**Records drawn from a dataset:**
===

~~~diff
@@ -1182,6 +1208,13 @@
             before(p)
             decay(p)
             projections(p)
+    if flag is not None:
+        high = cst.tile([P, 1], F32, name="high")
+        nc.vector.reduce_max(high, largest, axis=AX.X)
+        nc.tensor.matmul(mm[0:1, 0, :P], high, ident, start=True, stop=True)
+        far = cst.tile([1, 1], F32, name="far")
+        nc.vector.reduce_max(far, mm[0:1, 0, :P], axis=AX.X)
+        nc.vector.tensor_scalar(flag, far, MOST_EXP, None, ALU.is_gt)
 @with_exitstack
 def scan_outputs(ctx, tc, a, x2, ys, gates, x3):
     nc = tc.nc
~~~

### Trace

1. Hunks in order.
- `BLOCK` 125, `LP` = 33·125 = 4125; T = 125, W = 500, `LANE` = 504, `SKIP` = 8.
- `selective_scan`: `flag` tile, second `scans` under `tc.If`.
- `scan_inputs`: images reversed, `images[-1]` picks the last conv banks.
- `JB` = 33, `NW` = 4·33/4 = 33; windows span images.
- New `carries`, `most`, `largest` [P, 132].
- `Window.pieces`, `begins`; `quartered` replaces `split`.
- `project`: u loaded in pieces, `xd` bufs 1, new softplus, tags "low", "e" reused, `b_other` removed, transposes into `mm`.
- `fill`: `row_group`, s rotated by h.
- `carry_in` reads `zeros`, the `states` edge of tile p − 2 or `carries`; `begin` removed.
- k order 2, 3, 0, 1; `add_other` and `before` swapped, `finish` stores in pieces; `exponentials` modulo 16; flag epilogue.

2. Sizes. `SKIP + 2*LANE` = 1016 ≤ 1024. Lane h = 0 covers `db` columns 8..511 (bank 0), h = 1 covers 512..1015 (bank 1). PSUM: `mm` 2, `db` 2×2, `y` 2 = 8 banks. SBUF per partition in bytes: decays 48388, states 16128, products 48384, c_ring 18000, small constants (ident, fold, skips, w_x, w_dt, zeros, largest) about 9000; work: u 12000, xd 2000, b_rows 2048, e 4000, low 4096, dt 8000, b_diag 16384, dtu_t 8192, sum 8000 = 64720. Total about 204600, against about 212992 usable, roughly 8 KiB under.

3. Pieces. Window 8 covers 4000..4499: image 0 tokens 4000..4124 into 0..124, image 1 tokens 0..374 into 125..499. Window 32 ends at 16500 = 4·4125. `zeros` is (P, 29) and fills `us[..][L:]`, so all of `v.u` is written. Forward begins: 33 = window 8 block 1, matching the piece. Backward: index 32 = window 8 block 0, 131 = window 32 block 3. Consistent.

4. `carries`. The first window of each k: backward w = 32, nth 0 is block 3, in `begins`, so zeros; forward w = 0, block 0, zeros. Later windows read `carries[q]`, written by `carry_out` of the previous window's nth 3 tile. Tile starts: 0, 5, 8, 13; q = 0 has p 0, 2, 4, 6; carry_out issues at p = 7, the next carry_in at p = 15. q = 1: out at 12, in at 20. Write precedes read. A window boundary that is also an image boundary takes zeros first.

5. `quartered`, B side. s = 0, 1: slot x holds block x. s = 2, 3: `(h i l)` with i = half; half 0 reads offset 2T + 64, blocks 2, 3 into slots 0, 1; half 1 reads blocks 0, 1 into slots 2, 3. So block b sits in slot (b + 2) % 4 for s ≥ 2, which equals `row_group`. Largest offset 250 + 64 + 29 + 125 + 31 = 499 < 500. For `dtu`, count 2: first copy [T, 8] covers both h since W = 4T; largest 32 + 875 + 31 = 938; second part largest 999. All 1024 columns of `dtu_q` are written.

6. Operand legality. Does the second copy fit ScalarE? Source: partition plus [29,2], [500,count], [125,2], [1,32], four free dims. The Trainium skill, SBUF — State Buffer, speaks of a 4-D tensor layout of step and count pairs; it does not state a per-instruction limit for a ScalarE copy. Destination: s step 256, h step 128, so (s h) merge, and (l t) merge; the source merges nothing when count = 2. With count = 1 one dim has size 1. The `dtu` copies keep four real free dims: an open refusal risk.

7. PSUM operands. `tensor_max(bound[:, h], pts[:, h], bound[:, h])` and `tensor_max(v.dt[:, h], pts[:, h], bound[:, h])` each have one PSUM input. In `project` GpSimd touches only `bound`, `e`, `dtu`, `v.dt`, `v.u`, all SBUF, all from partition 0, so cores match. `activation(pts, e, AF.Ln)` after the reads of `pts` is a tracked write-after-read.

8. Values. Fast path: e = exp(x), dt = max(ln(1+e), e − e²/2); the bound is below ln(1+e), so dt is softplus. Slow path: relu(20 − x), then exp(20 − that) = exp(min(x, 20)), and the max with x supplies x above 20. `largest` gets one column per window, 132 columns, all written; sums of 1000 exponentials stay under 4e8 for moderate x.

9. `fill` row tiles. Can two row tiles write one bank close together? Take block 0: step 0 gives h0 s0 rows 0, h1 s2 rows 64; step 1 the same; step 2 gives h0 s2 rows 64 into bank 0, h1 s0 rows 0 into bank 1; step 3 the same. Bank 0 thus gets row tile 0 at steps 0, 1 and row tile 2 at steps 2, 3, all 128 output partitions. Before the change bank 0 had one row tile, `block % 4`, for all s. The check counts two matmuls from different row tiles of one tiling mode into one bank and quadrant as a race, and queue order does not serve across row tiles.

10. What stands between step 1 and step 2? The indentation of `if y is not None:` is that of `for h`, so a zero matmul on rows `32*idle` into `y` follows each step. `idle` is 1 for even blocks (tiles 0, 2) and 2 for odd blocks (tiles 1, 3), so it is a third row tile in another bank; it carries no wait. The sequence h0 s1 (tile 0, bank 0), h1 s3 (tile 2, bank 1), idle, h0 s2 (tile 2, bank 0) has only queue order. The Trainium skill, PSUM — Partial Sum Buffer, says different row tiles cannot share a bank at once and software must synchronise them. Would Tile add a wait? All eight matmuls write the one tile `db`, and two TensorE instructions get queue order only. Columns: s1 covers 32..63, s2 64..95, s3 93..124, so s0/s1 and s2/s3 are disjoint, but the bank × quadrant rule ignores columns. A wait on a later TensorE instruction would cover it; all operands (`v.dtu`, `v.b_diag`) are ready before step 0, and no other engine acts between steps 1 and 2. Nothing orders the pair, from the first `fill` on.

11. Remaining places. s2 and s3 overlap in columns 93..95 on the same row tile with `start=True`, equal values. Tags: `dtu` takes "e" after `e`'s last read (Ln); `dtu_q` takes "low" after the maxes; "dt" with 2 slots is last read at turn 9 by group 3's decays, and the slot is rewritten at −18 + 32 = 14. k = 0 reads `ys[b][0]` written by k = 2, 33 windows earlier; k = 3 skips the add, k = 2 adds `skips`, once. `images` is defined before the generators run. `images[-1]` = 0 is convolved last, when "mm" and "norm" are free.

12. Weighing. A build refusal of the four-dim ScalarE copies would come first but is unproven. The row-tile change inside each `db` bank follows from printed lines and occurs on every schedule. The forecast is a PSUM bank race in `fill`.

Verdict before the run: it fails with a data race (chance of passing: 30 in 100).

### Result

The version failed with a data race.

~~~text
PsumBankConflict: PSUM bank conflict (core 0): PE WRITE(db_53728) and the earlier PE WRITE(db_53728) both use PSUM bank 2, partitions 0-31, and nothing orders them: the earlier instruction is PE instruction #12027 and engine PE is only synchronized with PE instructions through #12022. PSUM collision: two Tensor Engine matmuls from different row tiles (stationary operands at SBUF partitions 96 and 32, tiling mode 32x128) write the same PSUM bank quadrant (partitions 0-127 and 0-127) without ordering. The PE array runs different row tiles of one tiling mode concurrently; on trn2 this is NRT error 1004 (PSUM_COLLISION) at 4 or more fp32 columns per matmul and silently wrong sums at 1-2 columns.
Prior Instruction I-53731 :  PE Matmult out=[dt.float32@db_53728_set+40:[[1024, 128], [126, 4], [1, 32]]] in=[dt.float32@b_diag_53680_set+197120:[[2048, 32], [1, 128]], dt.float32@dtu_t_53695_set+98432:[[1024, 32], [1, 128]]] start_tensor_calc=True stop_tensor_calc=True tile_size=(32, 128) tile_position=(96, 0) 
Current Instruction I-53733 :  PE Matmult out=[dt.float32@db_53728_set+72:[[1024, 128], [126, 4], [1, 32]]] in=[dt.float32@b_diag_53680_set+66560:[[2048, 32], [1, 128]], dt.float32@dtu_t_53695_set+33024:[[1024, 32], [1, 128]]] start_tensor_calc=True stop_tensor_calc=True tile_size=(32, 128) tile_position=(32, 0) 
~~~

===

**Task directions:** Which lines in the records above contain the string "reads"? Copy each one.

**Finished exercise:**
- `carry_in` reads `zeros`, the `states` edge of tile p − 2 or `carries`; `begin` removed.
5. `quartered`, B side. s = 0, 1: slot x holds block x. s = 2, 3: `(h i l)` with i = half; half 0 reads offset 2T + 64, blocks 2, 3 into slots 0, 1; half 1 reads blocks 0, 1 into slots 2, 3. So block b sits in slot (b + 2) % 4 for s ≥ 2, which equals `row_group`. Largest offset 250 + 64 + 29 + 125 + 31 = 499 < 500. For `dtu`, count 2: first copy [T, 8] covers both h since W = 4T; largest 32 + 875 + 31 = 938; second part largest 999. All 1024 columns of `dtu_q` are written.
7. PSUM operands. `tensor_max(bound[:, h], pts[:, h], bound[:, h])` and `tensor_max(v.dt[:, h], pts[:, h], bound[:, h])` each have one PSUM input. In `project` GpSimd touches only `bound`, `e`, `dtu`, `v.dt`, `v.u`, all SBUF, all from partition 0, so cores match. `activation(pts, e, AF.Ln)` after the reads of `pts` is a tracked write-after-read.
11. Remaining places. s2 and s3 overlap in columns 93..95 on the same row tile with `start=True`, equal values. Tags: `dtu` takes "e" after `e`'s last read (Ln); `dtu_q` takes "low" after the maxes; "dt" with 2 slots is last read at turn 9 by group 3's decays, and the slot is rewritten at −18 + 32 = 14. k = 0 reads `ys[b][0]` written by k = 2, 33 windows earlier; k = 3 skips the add, k = 2 adds `skips`, once. `images` is defined before the generators run. `images[-1]` = 0 is convolved last, when "mm" and "norm" are free.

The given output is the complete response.